Imputation Using SUDAAN PROC HOTDECK for Education Surveys
Creel, D. V. (2010, May). Imputation Using SUDAAN PROC HOTDECK for Education Surveys. Presented at AAPOR 2010, .
Most surveys implement methods to reduce nonresponse, unfortunately almost all surveys experience some level of nonresponse at the unit and item level. In this paper, we focus on the potential impact of item nonresponse on survey estimates and, primarily, on using the new HOTDECK procedure from SUDAAN® 10.0 to address item nonresponse. One method of analyzing data with item nonresponse is complete case analysis. That is, only analyze the data that do not have any missing values related to the analysis. One problem with complete case analysis is that it ignores any information that the item nonrespondents may have which creates the potential for biased survey estimates, if the missingness is not missing completely at random.

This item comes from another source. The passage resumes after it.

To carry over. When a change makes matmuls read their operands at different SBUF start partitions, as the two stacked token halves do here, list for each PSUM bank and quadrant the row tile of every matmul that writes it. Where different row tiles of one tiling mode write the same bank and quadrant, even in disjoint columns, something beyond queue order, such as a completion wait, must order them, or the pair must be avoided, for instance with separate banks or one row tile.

An alternative to complete case analysis is to fill in or impute the missing items. Analyzing data with imputed values has the advantage of keeping all of the data available for analysis and, hopefully, minimizing the potential for biased survey estimates. Although imputation can be a resource intensive task, one way to reduce the resources allocated to the imputation task is to use flexible standardized software. SUDAAN® 10.0 has introduced a procedure called PROC HOTDECK which implements the weighted sequential hot deck imputation methodology. We demonstrate the application of PROC HOTDECK to impute a single variable on an education survey, to simultaneously impute multiple variables on an education survey, and to multiply impute through Monte Carlo simulation.